Data supplied:
══════
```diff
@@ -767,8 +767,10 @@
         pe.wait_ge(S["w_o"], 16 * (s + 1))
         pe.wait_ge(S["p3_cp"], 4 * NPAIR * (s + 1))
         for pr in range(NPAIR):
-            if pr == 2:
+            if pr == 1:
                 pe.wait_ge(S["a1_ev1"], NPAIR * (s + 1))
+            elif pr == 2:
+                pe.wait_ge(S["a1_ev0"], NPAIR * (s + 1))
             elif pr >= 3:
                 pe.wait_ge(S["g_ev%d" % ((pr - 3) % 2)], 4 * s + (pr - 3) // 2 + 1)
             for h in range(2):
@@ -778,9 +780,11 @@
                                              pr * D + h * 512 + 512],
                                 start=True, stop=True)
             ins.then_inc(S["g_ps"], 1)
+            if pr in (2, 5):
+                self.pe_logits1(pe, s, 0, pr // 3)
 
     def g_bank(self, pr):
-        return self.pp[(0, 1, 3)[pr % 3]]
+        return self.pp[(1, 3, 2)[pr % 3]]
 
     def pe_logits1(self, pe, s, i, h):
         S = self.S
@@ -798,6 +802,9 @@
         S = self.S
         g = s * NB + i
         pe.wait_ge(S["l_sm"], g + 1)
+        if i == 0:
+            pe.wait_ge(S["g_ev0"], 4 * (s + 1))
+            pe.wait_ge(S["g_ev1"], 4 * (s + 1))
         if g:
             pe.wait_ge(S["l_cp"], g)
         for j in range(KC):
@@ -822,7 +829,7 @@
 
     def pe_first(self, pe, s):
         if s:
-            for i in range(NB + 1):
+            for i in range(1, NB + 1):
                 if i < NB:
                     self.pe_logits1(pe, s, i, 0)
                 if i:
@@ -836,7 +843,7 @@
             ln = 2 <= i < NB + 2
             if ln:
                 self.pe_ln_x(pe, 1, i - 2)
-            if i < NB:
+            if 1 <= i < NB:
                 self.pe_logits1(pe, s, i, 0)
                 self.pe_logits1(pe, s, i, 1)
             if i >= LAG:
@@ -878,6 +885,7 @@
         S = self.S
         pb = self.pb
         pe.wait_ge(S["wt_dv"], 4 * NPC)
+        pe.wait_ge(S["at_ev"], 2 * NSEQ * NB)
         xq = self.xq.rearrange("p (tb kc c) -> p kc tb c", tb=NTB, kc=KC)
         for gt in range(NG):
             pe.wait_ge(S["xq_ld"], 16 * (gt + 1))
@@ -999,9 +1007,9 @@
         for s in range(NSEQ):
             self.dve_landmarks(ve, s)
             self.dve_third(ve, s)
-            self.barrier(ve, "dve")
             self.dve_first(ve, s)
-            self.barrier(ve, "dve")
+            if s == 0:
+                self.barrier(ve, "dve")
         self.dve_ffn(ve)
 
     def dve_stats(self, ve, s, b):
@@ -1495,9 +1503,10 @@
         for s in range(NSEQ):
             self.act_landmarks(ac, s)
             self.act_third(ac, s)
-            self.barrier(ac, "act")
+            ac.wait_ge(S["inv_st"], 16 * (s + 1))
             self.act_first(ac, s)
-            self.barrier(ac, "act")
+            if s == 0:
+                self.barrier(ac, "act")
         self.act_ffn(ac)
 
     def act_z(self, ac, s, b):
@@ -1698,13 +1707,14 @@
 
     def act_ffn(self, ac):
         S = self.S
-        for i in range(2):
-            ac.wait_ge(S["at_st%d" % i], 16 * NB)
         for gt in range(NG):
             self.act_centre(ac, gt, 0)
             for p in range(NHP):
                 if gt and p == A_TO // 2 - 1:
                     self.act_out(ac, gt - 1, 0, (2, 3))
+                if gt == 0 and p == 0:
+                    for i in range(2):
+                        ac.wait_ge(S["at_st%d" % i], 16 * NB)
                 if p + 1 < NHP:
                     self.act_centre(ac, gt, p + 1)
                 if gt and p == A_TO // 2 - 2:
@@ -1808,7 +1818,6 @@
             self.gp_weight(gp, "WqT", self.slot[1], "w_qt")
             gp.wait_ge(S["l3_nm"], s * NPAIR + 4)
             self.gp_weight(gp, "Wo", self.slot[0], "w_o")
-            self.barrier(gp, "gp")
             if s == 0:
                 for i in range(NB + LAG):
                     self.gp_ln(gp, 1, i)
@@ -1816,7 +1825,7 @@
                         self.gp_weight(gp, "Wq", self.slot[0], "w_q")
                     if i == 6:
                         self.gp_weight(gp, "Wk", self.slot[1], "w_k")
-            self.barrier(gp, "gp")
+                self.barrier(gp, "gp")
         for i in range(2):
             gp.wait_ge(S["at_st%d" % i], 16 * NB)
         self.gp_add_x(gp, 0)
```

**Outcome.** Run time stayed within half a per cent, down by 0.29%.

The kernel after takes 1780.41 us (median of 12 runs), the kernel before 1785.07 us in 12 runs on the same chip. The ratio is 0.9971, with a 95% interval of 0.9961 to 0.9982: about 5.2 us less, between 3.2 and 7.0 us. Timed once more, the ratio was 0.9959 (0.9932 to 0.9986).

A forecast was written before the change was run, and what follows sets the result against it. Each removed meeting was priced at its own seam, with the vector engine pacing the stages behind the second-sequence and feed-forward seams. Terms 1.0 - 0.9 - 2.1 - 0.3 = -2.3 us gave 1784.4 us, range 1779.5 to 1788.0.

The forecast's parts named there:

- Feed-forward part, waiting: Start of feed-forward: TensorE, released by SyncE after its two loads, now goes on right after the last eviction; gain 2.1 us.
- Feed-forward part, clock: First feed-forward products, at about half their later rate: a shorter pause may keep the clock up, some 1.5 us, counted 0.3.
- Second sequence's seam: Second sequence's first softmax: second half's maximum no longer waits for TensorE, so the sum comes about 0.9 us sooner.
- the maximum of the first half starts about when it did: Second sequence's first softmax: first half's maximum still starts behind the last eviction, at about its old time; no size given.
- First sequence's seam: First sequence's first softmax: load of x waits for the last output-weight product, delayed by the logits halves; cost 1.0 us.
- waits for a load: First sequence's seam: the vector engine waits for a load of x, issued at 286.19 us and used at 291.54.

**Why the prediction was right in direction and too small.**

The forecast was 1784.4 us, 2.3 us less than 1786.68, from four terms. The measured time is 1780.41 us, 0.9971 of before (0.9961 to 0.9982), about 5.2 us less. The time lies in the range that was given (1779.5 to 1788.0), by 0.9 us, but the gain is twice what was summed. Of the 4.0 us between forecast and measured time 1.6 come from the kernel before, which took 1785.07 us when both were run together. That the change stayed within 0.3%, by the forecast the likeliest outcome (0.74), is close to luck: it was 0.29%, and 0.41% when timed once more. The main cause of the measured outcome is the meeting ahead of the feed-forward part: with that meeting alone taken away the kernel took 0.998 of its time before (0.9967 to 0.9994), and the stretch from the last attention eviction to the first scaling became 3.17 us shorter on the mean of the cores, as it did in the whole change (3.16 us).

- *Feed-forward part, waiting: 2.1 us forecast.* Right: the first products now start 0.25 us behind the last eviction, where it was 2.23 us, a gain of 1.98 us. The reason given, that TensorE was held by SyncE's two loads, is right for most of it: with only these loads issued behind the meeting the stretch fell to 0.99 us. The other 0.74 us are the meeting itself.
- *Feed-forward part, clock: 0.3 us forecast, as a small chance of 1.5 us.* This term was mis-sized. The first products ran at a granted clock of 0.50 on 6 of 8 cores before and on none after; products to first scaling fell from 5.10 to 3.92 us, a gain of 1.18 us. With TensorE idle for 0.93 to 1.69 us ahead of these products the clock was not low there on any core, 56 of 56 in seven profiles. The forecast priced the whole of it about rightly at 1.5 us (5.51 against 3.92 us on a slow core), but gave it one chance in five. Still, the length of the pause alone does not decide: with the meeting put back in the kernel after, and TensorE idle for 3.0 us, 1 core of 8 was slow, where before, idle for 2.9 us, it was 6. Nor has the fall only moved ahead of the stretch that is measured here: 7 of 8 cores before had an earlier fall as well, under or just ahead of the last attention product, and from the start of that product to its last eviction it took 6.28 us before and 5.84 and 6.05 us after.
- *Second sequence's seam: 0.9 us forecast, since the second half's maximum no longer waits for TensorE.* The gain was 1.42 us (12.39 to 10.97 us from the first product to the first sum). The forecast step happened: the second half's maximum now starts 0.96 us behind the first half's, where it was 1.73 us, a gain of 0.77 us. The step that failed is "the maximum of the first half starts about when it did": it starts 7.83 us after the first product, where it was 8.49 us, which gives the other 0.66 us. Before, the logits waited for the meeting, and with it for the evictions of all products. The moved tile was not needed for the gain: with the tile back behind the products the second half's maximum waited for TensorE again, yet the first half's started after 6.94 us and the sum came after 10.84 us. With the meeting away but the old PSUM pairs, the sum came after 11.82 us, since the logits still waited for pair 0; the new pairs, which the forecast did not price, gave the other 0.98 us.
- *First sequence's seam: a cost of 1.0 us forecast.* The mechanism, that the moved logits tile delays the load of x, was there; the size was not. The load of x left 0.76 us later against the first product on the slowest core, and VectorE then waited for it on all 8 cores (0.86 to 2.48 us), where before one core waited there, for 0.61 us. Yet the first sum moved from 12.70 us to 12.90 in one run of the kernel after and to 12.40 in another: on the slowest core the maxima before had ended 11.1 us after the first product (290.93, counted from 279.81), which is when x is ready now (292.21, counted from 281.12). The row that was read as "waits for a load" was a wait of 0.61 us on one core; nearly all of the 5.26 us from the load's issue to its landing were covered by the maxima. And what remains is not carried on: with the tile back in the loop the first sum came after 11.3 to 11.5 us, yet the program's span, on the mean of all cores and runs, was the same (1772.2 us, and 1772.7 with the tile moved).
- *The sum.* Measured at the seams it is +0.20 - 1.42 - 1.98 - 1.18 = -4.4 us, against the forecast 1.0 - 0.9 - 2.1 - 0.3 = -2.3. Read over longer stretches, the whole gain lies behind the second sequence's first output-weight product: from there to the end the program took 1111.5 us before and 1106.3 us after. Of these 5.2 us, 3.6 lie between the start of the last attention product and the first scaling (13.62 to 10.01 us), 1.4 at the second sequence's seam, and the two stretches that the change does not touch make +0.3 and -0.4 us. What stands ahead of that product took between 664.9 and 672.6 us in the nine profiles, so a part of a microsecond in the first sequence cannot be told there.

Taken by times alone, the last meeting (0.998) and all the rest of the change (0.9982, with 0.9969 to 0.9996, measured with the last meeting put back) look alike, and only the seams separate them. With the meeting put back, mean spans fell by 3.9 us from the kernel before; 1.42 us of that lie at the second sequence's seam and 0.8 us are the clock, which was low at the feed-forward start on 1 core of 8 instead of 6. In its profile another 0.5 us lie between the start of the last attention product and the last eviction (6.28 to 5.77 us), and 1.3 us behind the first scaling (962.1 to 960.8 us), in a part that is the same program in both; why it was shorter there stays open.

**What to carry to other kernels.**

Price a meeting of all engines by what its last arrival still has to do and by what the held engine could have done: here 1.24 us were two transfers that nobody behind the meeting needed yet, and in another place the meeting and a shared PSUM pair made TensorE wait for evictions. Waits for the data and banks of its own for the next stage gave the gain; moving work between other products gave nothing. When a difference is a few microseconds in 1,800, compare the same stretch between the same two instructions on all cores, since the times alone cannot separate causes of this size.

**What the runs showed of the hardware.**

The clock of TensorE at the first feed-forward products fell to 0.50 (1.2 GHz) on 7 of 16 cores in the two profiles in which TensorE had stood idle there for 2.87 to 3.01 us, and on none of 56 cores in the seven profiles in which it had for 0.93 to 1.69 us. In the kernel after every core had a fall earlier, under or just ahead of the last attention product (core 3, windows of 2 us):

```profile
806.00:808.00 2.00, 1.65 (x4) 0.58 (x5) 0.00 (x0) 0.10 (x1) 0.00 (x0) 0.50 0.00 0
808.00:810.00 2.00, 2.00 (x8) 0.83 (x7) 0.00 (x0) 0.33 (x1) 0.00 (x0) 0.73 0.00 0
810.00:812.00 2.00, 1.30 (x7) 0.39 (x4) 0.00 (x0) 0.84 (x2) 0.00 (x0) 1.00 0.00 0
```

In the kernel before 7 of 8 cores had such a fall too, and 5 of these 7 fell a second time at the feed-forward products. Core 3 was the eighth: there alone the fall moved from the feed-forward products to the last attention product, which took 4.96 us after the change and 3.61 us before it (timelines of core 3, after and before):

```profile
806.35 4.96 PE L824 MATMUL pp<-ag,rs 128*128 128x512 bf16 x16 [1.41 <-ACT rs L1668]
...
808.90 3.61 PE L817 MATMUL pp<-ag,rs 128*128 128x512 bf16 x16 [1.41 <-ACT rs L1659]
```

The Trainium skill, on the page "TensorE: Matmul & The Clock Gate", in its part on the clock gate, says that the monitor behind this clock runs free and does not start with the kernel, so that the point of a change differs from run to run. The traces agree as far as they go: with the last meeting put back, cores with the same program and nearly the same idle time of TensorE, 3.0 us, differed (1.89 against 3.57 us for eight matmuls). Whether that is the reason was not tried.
══════
Action item: Within the listing, count the lines that contain the word "softmax", and give the count by itself.

Answer area: 3